When I listened to This American Life’s Back-to-School program on helping students succeed, I was reminded once again of all the great teaching and learning that happens in high school journalism/media classrooms.

Host Ira Glass talked with Paul Tough about his new book, How Children Succeed: Grit, Curiosity, and the Hidden Power of Character. Tough has written about education, poverty, child development and politics, and this book illustrates how all those factors come together when school performance and teacher performance is based on student scores on standardized tests.

Tough said that teachers have been unfairly expected to solve every student’s learning problems and be responsible for every student’s test score. The psychologists and scientists he interviewed found that students who live in a stressful home environment have impaired ability when it comes to concentrating in class and dealing with frustrations. Those students often perform poorly in class and on tests.

There’s more to student achievement than test scores, Tough said. Not a surprise to those of us who teach.

Even though a student’s cognitive ability — what is measured on standardized tests — cannot be greatly changed once a child reaches school age, the student’s ability to perform successfully in school can be improved through character development.

What researchers found and pilot educational programs have found is that students can be coached to improve their character — those qualities that make them more reasoned, more resourceful, less impulsive, and more positive. And those character qualities can help them be more successful in school and life.

Tough says that teachers can help students build character in their classes through an almost coaching approach to dealing with situations.

Here’s the connection to high school journalism classes.

Think how much of a journalism/media experience for a student is character building in terms of character qualities — or leadership principles — that Tough says are important for students to succeed.

Resourcefulness — A day in a journalism classroom has its share of frustrations. A computer isn’t working. A source needed for a story is unable to be interviewed. The photographer forgot to bring the staff camera to school that day. The teacher and other students on staff are part of that working-it-through process. “OK, if that source isn’t available, who else could you talk with?” “We can reschedule and take the photo tomorrow — or we’ll change the page design and not use a photo.”

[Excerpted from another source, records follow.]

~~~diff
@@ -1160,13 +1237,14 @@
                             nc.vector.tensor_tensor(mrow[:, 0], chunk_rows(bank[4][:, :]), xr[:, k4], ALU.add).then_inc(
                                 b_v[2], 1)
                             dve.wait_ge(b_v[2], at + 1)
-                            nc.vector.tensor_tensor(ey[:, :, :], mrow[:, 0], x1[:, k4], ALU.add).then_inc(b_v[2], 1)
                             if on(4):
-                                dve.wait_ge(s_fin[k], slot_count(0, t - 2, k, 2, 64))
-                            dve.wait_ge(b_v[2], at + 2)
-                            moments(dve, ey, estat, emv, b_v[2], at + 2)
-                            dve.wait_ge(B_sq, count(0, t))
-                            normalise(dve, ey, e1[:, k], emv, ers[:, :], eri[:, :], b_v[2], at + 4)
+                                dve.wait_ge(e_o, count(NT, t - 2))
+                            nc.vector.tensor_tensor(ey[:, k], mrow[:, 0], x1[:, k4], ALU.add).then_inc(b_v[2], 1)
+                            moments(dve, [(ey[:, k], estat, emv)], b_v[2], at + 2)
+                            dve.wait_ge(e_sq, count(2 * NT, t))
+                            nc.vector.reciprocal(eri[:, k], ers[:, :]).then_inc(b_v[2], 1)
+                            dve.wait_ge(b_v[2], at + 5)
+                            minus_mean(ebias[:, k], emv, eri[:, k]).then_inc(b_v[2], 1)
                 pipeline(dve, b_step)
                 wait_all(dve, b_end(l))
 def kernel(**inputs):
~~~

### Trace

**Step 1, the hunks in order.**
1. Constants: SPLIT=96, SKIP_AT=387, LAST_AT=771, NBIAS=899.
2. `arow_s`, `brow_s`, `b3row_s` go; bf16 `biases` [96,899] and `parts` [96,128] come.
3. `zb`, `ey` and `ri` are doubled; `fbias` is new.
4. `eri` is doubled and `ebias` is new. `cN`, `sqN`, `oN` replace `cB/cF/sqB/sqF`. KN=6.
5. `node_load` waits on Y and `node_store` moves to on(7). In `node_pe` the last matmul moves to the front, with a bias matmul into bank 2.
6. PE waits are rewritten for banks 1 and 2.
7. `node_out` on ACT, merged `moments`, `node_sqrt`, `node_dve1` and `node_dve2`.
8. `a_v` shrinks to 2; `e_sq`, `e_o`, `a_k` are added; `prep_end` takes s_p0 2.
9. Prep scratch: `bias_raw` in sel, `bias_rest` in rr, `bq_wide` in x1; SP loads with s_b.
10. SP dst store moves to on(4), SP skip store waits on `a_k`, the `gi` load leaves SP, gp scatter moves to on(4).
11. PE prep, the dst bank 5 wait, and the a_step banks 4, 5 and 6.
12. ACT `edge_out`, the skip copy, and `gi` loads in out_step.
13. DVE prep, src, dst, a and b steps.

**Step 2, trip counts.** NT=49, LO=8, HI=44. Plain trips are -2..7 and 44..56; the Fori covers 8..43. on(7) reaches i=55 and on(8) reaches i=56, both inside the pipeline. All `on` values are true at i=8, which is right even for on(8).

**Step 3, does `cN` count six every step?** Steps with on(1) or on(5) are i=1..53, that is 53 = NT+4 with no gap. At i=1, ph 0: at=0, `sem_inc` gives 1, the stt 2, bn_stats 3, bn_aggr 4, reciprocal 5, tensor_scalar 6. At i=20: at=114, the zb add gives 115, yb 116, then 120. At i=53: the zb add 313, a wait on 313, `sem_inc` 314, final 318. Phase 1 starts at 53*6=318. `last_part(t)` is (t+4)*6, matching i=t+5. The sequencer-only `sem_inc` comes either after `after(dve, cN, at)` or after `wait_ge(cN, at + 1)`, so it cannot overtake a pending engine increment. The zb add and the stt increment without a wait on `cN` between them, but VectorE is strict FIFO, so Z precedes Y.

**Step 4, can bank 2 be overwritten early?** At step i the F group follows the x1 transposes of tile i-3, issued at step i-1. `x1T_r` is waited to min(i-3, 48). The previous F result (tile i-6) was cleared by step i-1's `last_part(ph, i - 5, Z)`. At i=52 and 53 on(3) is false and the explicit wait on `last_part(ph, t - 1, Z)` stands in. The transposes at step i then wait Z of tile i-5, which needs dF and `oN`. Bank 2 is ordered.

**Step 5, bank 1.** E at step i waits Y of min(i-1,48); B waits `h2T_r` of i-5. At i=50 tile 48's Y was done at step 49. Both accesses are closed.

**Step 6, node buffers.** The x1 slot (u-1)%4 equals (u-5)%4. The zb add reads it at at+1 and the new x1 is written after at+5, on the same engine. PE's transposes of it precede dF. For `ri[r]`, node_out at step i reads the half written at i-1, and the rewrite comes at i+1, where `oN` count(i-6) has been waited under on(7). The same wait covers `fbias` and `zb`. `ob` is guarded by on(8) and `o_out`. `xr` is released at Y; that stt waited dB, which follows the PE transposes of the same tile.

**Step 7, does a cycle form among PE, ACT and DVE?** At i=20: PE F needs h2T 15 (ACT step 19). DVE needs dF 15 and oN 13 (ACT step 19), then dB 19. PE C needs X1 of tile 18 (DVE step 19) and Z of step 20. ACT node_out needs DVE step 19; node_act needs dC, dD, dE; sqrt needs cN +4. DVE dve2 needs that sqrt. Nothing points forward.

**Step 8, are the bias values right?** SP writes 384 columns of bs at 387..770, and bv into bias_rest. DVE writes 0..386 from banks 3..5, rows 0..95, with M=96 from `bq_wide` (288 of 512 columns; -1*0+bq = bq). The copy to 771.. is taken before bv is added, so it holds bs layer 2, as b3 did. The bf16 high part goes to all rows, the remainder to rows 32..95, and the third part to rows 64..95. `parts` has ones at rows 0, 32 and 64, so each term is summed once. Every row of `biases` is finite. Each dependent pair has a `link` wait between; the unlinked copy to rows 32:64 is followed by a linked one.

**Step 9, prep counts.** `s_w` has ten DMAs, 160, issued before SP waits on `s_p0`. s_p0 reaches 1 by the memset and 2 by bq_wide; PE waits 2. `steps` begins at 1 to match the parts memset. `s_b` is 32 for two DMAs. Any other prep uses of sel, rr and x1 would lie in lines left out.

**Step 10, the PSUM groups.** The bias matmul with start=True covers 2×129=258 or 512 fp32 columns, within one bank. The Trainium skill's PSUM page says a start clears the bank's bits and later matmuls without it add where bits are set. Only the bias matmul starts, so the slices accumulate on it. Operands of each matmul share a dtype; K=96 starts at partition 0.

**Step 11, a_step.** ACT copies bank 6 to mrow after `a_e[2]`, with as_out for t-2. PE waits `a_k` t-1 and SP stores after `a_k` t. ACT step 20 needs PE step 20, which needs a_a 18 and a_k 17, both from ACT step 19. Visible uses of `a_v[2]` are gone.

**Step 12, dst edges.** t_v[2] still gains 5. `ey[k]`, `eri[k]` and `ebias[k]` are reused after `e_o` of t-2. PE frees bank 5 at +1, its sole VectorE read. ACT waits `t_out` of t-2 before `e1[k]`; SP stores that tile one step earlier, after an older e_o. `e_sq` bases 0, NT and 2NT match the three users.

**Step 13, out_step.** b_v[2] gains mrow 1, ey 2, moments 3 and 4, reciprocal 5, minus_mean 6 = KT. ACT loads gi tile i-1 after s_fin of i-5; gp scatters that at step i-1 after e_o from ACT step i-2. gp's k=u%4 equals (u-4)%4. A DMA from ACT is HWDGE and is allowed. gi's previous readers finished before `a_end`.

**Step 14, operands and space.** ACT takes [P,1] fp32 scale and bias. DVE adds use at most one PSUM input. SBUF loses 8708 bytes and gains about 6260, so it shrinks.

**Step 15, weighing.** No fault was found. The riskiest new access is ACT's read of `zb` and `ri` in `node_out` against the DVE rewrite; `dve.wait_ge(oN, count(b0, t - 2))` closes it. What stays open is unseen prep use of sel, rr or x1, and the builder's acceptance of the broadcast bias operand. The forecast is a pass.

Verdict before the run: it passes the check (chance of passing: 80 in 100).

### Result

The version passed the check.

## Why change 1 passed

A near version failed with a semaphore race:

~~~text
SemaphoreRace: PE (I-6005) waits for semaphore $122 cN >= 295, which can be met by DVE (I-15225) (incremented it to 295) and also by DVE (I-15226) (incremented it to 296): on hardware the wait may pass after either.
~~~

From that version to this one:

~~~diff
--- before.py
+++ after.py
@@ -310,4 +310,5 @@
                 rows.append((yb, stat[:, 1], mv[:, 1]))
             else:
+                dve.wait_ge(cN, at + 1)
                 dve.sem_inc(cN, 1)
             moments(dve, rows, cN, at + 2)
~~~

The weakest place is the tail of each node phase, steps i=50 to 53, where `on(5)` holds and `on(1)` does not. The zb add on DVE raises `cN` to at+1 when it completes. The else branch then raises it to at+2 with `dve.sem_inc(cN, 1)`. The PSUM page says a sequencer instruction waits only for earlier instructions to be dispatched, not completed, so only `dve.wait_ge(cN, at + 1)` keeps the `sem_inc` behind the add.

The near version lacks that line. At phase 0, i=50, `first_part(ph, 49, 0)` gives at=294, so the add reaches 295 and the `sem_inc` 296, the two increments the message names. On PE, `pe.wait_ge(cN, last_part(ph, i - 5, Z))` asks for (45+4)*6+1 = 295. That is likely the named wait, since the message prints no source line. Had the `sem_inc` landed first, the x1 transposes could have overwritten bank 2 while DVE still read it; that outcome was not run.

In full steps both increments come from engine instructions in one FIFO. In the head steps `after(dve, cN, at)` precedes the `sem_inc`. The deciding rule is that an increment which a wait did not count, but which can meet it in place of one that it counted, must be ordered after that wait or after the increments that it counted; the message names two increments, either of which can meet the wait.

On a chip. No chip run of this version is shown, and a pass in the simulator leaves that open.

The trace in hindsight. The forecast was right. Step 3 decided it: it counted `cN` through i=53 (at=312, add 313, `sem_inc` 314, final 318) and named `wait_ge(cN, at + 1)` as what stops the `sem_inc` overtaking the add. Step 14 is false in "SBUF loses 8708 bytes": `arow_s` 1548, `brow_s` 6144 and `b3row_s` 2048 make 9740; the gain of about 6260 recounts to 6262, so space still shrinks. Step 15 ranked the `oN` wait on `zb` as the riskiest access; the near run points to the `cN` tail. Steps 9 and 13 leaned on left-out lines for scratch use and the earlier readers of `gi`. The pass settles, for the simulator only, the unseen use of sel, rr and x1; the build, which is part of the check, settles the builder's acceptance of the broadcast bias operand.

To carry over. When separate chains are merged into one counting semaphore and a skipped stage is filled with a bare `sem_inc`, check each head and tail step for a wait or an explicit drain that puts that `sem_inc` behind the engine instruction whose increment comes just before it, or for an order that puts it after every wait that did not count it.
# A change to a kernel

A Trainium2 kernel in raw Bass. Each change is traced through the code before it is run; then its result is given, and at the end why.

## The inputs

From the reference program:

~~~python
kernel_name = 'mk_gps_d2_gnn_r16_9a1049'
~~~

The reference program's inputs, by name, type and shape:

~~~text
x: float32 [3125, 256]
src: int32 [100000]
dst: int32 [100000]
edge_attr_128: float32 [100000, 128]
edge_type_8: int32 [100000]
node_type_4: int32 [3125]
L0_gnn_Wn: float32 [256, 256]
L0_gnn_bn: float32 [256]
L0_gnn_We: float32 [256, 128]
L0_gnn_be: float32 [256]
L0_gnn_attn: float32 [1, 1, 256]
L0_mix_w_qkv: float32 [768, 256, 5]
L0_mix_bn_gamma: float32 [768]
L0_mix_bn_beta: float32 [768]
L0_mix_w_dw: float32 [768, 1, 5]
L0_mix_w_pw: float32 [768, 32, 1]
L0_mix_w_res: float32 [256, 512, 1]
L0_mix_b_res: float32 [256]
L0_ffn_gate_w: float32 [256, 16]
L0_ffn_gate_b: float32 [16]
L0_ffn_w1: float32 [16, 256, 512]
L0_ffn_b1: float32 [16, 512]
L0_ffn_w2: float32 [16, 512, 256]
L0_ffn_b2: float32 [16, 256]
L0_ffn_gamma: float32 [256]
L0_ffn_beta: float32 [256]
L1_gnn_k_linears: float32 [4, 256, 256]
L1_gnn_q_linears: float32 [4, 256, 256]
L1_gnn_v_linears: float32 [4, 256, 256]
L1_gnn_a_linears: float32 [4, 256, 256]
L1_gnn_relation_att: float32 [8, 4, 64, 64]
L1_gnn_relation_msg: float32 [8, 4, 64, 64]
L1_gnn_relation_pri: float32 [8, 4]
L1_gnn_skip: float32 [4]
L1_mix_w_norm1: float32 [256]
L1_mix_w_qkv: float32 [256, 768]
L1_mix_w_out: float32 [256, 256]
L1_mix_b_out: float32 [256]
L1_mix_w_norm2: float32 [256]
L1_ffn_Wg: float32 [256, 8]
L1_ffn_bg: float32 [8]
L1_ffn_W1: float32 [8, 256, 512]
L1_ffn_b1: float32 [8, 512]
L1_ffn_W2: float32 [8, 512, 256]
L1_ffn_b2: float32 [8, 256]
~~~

Professionalism — Journalism teachers help students realize how the way they present themselves is important. Attire, being on time, and having the needed materials (notebook, ad contract) influence how well the interview goes or whether the ad is sold.

Ambition — High school media programs promote ambition. Students are striving as a team to create a good product — newspaper, yearbook, magazine, blog — often trying to improve from the previous edition. Students as individuals are encouraged to be ambitious — move from being a reporter to an editor, consider media as a college and career choice.

Patience — In media classes, students learn to fact check before clicking “publish,” to interview one more source to make sure the story is thorough, and to wait days or months to see the published newspaper or yearbook.

And all that character building is going on every day in high school journalism classes with teachers working to motivate students and help them not only learn the cognitive skills required to create media but to cultivate the personal qualities that will help them be successful in media class — and beyond.